Ridgewood NJ, It’s not unusual for careers to get off to wobbly starts as young people, hampered by their lack of experience and contacts, find it difficult to achieve a firm footing.

That’s one reason they should make it a goal to find mentors who could help guide them through the rough patches.

“One of the biggest benefits of having a mentor is that person’s success can act as a catalyst for your belief in yourself,” says Lauren Davenport, CEO and founder of The Symphony Agency (, a marketing and technology firm.

“It’s also a way to expand your network because a mentor can introduce you to people who could help you with your career and who you otherwise might not meet.”

While mentors can be a great asset for young people in their career advancement, don’t expect the mentor to materialize out of nowhere and then do all the heavy lifting, Davenport says. Much of the onus is on the mentee to seek the relationship, cultivate it and make the most of it.

She says a few ways to do that include:

• Don’t be afraid to reach out. A simple LinkedIn search can help you find people who are currently in your dream job. Somehow, they managed to get the very thing you want. How did they pull that off? Send them a short message and tell them your aspirations. Ask if they can spare 30 minutes for you to visit their office and “pick their brains” about how they achieved success.
• Do your homework. After you went to all the trouble to set up that meeting, you don’t want to show up unprepared. Learn all you can about this potential mentor with a Google search. Write down any questions you want to ask. For the meeting, dress like you already have a job with the person’s company and be 10 minutes early, Davenport says.
• Join a networking organization. If reaching out to an individual isn’t in your comfort zone, seek a networking organization that focuses on career growth. Sign up for a MeetUp group taught by someone you admire. “Take notes as the person speaks,” Davenport says. “After the event, you’re also going to need to muster up the courage to introduce yourself. To find a good mentor, in most cases you really are going to need to take the first step.”
• Pay attention to the mentor’s advice. You may not follow through on every suggestion, but you do need to listen to what they have to say. After all, the wisdom and experience they can provide is the whole point of having a mentor. Davenport recalls early in her career joining a networking group and trying to pitch her company to the members without success. She mentioned to her mentor her inability to generate any business. “She told me if I wanted to be taken seriously as a business woman I needed to change my wardrobe,” Davenport says. “I put away the summer dresses I typically wore and bought some tailored jackets and other clothes that helped present a business-professional look.” Soon after, business picked up.
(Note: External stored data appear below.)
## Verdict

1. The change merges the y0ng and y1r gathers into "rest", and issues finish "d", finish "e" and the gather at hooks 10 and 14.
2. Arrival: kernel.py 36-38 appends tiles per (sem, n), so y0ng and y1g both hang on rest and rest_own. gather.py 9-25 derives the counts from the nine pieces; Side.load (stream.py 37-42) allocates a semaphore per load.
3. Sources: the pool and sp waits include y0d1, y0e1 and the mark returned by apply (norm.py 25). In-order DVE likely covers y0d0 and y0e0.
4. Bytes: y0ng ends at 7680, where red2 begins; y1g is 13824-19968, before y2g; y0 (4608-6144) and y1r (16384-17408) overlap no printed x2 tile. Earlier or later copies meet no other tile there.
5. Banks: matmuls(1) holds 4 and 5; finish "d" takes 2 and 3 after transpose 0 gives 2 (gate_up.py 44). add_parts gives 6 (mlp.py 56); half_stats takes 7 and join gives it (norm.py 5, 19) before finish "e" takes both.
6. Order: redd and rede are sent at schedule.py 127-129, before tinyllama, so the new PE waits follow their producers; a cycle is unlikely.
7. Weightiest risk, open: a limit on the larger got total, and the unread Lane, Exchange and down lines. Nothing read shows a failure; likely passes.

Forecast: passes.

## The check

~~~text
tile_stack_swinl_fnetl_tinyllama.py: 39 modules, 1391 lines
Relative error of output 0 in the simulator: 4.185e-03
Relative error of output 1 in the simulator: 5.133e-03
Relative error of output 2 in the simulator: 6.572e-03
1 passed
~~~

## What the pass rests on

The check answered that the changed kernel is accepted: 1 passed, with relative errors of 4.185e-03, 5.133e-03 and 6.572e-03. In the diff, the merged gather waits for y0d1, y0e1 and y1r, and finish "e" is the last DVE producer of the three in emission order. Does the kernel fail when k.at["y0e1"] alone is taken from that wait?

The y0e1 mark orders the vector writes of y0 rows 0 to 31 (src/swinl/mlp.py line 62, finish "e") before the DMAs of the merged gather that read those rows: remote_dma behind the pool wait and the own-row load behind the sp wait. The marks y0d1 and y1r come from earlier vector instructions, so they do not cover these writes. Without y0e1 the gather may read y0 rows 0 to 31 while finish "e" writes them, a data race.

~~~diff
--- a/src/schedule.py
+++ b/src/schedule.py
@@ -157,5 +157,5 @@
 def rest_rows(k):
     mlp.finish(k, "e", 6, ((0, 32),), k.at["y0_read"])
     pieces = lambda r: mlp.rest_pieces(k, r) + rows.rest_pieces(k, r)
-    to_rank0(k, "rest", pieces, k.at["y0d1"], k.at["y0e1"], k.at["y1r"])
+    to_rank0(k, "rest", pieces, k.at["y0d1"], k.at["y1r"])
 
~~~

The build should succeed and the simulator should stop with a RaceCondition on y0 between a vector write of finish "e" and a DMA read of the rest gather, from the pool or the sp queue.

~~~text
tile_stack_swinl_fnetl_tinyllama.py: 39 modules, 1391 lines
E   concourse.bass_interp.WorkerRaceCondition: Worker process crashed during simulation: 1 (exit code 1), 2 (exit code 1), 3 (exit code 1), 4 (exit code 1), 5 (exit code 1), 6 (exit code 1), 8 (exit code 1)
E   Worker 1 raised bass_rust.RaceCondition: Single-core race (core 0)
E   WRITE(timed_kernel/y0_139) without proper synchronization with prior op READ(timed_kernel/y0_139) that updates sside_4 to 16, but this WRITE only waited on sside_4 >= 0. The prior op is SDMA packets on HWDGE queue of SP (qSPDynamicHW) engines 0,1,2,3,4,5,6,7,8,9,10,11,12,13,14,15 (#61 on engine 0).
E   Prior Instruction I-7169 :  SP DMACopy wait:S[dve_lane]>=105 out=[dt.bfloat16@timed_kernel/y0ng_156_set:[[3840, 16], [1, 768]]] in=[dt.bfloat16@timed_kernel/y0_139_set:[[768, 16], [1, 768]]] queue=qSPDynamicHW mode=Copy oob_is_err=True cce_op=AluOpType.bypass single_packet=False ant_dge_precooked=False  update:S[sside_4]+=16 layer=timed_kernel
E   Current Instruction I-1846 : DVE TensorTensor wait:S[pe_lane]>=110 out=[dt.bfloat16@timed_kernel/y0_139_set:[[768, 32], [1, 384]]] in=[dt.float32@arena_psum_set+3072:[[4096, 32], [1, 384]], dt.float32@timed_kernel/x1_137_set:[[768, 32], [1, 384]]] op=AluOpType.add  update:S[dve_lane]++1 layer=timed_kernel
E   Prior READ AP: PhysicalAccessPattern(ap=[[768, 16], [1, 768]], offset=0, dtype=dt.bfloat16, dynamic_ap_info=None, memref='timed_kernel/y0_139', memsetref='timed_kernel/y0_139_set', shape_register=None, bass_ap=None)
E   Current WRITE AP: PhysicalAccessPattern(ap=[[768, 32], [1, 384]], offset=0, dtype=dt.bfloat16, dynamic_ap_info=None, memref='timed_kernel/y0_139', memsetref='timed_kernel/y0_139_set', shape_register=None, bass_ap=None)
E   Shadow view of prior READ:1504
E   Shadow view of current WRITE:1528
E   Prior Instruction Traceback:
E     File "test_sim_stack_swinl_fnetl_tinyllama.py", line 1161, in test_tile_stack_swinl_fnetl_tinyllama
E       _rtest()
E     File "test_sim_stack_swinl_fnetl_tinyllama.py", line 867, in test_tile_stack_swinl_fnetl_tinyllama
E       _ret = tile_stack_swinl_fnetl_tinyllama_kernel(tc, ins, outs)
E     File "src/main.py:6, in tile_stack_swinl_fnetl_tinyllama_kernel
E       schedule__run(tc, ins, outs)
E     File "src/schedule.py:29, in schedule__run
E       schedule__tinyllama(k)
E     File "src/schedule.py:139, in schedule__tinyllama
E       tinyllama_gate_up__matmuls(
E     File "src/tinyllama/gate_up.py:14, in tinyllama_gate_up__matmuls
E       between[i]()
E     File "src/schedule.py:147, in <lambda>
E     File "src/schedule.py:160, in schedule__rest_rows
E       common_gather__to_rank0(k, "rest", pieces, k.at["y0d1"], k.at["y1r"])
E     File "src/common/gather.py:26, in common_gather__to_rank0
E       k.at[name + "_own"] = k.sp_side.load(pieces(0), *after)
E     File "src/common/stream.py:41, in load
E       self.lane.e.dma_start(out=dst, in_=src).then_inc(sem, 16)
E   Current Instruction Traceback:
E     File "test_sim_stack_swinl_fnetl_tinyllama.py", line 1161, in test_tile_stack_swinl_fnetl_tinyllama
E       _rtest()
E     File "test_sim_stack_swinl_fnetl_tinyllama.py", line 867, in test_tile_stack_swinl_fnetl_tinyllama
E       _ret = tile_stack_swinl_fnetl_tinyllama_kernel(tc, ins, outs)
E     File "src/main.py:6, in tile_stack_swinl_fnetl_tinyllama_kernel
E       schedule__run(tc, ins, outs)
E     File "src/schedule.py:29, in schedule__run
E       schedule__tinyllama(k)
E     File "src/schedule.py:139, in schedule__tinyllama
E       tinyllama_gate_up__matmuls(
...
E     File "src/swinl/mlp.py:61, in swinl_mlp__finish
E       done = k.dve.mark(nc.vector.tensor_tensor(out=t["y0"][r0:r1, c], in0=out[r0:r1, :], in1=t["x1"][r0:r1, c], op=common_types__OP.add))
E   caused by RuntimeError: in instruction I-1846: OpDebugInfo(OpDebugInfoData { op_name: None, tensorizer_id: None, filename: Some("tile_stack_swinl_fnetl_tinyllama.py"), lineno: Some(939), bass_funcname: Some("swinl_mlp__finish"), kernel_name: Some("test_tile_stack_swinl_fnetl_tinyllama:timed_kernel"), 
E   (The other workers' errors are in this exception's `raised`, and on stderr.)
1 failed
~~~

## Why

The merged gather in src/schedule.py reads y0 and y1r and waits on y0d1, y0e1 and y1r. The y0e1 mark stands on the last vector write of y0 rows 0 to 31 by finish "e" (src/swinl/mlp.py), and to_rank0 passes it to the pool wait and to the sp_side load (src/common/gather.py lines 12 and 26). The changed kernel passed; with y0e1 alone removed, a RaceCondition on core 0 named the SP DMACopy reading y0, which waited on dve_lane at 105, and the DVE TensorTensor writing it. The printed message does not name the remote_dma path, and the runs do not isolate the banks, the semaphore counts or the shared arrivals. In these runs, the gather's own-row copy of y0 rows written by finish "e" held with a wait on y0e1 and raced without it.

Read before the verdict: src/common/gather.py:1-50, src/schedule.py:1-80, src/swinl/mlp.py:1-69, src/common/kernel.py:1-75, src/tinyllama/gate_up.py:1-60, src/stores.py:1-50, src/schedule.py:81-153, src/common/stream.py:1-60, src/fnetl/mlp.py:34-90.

“I still actively seek women who are in my industry and at similar career levels,” Davenport says.

“Sometimes they even work for competitors. We don’t share any company secrets, but we often are experiencing similar struggles, so we swap stories and give each other advice on how to overcome those challenges.”

About Lauren Davenport

Lauren Davenport is chief executive officer at The Symphony Agency ( She founded the company after discovering that businesses were struggling to understand how to implement marketing and technology to reach their full potential in the digital age. Her natural entrepreneurial drive grew the organization from a boutique consulting business into a multi-million dollar agency. She is a contributor for the New York Daily News and has been featured on PBS, ABC Action News, iHeartRadio, AMEX OPEN, and more.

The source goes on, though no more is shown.